Problem description: Show each line of the data below in which "remote" occurs.

Records contained in a dataset
= Beginning of Section =

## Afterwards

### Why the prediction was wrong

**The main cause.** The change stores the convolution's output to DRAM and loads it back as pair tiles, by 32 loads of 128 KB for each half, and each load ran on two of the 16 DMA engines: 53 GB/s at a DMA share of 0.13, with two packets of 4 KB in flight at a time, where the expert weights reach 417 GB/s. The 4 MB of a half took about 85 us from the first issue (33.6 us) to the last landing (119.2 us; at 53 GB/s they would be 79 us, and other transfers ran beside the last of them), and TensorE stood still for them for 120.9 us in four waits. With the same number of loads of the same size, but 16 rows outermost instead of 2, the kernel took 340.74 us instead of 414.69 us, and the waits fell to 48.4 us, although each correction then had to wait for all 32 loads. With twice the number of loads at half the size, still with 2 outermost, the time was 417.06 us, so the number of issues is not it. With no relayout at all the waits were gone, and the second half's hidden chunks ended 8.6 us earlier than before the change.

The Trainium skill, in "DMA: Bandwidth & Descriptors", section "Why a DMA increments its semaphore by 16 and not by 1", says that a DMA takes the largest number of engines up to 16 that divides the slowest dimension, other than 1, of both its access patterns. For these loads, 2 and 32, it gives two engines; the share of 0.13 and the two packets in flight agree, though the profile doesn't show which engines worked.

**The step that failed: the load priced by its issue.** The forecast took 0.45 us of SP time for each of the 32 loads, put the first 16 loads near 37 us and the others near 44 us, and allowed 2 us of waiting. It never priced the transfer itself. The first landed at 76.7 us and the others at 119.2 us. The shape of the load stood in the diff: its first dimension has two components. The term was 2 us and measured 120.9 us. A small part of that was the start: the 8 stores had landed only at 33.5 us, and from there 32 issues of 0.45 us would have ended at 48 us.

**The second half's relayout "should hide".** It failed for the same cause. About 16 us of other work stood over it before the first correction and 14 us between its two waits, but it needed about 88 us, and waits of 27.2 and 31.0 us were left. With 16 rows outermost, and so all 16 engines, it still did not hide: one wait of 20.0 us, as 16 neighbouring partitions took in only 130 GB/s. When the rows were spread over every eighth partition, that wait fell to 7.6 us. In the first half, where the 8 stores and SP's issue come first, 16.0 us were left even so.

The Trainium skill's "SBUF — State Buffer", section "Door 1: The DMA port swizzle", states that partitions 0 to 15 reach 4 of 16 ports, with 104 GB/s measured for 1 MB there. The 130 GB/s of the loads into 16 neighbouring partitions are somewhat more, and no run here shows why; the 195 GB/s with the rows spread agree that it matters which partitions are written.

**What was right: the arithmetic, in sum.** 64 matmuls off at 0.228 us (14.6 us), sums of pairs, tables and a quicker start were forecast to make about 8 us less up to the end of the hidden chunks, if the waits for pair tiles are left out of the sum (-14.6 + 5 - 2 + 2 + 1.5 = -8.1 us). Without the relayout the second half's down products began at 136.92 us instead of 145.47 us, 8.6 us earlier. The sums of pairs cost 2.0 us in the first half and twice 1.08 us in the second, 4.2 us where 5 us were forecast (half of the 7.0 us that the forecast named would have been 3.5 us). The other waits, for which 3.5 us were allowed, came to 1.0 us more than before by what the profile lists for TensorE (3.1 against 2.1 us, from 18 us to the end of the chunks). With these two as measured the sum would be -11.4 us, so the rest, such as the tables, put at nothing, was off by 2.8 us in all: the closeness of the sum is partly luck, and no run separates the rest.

= End of Section =
= Beginning of Section =

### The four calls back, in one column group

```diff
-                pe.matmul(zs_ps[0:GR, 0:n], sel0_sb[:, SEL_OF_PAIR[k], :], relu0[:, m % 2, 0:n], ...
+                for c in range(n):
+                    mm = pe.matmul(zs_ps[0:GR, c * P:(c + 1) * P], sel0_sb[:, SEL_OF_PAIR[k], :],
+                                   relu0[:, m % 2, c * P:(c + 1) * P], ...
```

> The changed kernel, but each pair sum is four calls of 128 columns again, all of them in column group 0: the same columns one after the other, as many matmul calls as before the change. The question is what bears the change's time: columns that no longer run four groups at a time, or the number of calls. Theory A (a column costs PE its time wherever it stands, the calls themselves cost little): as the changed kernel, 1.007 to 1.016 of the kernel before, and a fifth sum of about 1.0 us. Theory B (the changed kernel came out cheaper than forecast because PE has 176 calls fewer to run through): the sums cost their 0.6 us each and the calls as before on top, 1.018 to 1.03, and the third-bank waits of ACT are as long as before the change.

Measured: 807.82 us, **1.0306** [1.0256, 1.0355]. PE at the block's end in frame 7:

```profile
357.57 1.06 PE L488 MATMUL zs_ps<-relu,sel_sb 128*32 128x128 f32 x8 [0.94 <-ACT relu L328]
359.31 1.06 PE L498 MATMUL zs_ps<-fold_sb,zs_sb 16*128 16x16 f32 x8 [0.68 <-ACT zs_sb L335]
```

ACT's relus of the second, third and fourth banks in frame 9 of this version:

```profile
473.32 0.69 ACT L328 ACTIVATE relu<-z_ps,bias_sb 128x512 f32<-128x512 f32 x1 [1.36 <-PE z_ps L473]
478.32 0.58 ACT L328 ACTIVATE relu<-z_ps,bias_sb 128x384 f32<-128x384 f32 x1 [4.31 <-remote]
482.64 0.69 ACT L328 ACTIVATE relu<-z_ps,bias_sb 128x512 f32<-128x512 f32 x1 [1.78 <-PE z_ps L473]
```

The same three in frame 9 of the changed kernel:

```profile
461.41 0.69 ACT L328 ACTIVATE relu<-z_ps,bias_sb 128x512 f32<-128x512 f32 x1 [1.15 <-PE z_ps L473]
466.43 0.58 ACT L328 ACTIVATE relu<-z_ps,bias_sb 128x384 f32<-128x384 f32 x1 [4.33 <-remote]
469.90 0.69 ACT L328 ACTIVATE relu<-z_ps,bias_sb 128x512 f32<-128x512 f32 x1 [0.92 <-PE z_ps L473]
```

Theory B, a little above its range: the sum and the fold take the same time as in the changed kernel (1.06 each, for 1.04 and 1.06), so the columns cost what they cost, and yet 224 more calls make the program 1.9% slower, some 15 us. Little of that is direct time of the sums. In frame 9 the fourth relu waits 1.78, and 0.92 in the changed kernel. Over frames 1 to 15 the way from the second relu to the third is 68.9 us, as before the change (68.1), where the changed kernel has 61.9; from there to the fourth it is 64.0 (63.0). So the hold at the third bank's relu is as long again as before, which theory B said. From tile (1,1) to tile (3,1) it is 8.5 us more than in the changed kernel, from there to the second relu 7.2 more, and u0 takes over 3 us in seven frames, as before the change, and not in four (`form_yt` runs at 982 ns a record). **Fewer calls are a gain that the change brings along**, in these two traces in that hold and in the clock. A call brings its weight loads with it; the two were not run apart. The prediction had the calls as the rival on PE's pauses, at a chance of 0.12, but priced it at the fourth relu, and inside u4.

= End of Section =
= Beginning of Section =

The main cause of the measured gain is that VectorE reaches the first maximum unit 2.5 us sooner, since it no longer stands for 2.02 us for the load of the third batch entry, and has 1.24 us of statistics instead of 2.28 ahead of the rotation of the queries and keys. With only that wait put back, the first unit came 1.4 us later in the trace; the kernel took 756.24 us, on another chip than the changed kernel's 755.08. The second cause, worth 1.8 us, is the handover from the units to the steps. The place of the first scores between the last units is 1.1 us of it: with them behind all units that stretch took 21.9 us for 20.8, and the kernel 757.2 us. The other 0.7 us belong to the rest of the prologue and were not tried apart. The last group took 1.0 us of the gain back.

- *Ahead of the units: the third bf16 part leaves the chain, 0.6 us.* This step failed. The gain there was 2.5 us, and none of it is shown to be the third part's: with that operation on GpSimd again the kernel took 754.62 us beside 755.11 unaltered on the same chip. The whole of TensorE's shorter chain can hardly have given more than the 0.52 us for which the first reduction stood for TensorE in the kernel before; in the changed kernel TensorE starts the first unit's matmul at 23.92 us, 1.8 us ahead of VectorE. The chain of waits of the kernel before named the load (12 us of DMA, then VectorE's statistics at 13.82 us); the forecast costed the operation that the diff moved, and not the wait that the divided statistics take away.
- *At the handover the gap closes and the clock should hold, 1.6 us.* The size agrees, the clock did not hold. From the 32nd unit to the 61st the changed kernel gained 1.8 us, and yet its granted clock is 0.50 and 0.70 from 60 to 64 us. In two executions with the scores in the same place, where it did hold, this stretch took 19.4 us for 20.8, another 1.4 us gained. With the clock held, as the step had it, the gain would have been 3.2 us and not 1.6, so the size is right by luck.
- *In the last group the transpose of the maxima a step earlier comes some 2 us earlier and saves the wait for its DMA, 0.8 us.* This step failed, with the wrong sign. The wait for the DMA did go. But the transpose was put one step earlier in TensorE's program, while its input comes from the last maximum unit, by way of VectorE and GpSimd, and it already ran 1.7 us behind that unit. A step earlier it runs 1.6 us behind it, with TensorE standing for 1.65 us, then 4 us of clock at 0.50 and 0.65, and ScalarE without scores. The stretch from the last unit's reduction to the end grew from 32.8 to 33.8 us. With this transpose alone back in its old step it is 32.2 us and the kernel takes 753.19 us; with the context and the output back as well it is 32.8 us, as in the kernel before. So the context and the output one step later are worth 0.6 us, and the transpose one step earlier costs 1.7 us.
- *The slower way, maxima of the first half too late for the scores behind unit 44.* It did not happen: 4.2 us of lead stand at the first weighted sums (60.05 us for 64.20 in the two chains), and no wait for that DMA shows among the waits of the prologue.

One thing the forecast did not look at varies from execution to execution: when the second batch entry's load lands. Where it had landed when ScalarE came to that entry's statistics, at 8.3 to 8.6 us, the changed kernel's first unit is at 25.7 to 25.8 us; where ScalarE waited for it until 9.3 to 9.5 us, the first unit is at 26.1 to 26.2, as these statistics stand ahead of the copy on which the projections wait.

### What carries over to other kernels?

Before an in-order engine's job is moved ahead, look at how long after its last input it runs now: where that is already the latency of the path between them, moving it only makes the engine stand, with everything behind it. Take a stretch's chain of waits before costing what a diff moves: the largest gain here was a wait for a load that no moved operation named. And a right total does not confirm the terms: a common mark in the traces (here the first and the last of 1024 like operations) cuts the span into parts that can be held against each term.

= End of Section =

Written solution:
478.32 0.58 ACT L328 ACTIVATE relu<-z_ps,bias_sb 128x384 f32<-128x384 f32 x1 [4.31 <-remote]
466.43 0.58 ACT L328 ACTIVATE relu<-z_ps,bias_sb 128x384 f32<-128x384 f32 x1 [4.33 <-remote]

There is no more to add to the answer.